Update to reduce N, add missing include and use ClobberMemory.

I tried out the patch myself. It was consistently completing in about 37s, i.e about one second per benchmark.

Thanks for doing a run!

Number of benchmarks: 36.
Google Benchmark MinTime default: 0.5s
Google Benchmark maximum walltime: 2.5s
That is, the total runtime ranges between 18s and 1.5 minutes.

Reading the minutes-long benchmark time, it seemed that each iteration would take longer than the 2.5s maximum wall clock time default. In that case, Google Benchmark was unable to get stable statistics, possibly because a single iteration takes longer than 2.5s. This seems to be a good argument to reduce N, to giving Google Benchmark more leeway for statistics. In contrast to e.g. LoopInterchange, there is no need to be sufficiently large to make the cache hierarchy count. Even on my system (Intel x84_64), it runs only does about 100 iterations per benchmarks, which seems low. Note that autovec and novec are approximately equally fast. -ffast-math finishes without error.

I removed one 0 from N, now we should get plenty of iterations even on not so powerful systems. Without a vector library, the runtimes between autovec and novec versions is indded similar.

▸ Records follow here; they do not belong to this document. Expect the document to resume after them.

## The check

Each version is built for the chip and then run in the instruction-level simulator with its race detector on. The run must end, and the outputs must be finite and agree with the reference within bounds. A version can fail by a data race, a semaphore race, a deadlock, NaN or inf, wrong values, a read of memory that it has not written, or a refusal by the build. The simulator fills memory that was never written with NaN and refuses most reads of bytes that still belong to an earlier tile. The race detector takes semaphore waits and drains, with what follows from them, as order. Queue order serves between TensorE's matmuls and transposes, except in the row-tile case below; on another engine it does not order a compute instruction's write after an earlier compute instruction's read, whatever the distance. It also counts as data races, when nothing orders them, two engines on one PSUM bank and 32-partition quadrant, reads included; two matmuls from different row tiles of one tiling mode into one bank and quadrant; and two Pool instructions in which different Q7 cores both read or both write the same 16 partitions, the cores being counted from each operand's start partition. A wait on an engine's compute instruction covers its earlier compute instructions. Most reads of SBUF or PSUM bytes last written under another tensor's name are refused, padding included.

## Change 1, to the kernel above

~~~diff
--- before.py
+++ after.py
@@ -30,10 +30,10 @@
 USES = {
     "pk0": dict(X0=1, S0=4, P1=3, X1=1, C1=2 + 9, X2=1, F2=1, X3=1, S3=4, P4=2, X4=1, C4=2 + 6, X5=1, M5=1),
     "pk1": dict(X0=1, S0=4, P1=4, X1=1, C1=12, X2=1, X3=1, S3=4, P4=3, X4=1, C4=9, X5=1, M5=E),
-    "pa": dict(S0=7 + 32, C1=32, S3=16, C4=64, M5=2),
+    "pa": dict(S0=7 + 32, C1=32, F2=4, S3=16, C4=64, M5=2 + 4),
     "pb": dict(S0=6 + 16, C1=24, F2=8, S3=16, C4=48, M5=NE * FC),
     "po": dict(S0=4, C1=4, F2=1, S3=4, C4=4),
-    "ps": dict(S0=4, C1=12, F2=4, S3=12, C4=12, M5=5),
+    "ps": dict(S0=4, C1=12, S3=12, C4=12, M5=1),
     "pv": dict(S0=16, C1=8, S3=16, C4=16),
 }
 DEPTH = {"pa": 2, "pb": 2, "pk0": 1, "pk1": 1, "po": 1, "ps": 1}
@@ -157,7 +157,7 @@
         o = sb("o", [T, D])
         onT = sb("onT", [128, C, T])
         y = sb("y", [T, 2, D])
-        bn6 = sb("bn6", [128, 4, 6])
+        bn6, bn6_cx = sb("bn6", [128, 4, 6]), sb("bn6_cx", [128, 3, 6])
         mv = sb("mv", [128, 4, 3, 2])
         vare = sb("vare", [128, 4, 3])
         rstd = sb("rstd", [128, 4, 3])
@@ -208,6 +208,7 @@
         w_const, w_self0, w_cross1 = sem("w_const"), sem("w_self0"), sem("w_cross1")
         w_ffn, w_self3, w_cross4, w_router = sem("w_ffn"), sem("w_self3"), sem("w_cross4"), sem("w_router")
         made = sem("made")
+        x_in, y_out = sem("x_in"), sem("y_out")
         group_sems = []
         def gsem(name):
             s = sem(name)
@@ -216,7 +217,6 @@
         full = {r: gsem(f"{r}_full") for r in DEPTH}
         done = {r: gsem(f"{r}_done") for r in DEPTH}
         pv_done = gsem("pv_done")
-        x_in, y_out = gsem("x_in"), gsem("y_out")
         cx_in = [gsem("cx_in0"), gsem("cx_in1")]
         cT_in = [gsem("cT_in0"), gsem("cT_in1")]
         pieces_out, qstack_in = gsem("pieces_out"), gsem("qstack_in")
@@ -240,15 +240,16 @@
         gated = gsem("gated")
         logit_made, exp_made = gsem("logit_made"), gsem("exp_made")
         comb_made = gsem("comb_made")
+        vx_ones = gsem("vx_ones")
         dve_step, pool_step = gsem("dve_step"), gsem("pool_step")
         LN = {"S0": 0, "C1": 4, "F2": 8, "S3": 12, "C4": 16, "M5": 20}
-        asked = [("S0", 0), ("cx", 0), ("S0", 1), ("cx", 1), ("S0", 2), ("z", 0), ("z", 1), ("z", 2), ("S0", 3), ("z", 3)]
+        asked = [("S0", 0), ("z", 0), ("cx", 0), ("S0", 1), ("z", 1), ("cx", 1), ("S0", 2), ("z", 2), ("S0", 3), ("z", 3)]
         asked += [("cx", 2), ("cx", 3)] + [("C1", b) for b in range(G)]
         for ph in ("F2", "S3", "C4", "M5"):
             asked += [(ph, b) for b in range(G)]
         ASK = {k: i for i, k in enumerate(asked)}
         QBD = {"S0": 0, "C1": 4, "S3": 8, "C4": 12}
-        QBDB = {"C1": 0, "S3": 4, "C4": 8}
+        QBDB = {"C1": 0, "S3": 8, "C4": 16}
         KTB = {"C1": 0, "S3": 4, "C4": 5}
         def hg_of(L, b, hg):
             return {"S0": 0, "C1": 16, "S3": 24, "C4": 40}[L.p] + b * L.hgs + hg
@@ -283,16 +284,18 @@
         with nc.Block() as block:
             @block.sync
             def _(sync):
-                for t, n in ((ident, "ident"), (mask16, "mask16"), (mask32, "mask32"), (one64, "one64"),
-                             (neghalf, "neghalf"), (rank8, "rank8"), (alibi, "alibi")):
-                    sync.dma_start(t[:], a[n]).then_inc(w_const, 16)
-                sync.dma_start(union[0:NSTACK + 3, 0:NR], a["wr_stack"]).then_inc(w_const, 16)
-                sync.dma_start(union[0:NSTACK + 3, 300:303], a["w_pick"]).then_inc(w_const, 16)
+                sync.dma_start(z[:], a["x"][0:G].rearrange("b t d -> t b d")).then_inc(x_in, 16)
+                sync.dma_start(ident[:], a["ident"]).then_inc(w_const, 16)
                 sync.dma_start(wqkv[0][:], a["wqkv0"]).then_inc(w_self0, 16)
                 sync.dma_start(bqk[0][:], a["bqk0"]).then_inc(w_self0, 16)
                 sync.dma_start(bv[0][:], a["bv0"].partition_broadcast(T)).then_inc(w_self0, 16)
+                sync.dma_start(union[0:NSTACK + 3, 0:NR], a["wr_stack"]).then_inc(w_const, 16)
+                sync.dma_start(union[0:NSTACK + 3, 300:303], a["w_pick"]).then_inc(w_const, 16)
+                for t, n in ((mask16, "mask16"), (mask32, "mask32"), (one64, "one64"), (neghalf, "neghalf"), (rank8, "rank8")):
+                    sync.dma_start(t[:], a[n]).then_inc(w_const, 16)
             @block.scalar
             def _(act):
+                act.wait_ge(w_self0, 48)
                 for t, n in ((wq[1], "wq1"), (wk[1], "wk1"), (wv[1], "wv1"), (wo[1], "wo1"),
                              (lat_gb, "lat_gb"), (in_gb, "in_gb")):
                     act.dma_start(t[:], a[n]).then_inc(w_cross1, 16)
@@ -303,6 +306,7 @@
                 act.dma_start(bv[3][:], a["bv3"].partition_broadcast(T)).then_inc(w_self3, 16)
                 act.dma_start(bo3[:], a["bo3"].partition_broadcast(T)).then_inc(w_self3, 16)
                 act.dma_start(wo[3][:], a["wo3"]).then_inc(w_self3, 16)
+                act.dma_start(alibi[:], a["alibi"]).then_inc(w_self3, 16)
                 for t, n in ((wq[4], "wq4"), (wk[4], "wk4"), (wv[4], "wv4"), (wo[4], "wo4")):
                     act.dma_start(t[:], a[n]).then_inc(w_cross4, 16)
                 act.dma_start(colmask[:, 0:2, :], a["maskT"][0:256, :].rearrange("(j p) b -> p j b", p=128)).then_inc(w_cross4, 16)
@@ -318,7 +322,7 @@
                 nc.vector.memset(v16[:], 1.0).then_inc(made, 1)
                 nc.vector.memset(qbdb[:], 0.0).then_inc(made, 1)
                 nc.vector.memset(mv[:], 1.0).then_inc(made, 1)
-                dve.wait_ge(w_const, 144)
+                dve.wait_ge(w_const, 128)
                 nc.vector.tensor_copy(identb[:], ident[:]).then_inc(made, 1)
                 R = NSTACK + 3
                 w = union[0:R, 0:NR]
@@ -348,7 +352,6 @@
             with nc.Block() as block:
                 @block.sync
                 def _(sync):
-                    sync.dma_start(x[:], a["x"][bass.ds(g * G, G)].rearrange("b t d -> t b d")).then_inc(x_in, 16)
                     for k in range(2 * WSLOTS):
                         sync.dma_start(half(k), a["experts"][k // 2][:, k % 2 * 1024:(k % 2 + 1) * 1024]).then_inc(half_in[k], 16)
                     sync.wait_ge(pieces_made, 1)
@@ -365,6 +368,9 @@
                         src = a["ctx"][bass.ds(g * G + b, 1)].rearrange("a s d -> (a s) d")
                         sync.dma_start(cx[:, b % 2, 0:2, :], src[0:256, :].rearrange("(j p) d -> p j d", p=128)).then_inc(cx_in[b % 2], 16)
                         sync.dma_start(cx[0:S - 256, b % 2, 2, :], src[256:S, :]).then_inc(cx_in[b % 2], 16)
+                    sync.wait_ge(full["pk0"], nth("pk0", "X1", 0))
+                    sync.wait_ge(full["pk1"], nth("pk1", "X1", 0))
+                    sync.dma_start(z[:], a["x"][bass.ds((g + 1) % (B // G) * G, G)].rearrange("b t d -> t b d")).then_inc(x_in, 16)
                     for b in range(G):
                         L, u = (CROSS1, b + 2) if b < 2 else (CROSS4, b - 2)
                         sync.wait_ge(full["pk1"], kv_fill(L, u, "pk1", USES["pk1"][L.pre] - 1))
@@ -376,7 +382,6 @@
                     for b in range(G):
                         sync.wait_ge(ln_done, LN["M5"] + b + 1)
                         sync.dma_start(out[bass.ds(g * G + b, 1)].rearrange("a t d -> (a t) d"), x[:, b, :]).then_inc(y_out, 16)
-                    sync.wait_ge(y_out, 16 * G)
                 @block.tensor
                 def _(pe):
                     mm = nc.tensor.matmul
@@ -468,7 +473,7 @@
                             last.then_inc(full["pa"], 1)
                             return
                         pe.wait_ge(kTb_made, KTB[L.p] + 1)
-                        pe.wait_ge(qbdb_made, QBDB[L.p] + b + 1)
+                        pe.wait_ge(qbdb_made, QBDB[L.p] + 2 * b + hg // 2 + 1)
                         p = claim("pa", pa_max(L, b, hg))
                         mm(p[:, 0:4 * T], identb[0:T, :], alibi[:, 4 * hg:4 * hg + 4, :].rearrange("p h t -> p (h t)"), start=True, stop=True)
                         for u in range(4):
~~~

My motivation for the benchmarks is to evaluate & track performance of various vector libraries.

There is precedence with MemFunctions also running an even larger amount of micro benchmarks not protected by TEST_SUITE_BENCHMARKING_ONLY, so it might not be necessary here either.

Sounds good, I'll go without the extra protection then for now. We can adjust if this is a problem. In the future I am planning on adding other vectorization benchmarks, unrelated to math functions. We could add separate binaries for different groups perhaps.

Meinersbur accepted this revision.May 17 2021, 8:01 AM

LGTM, thank you.

This revision was automatically updated to reflect the committed changes.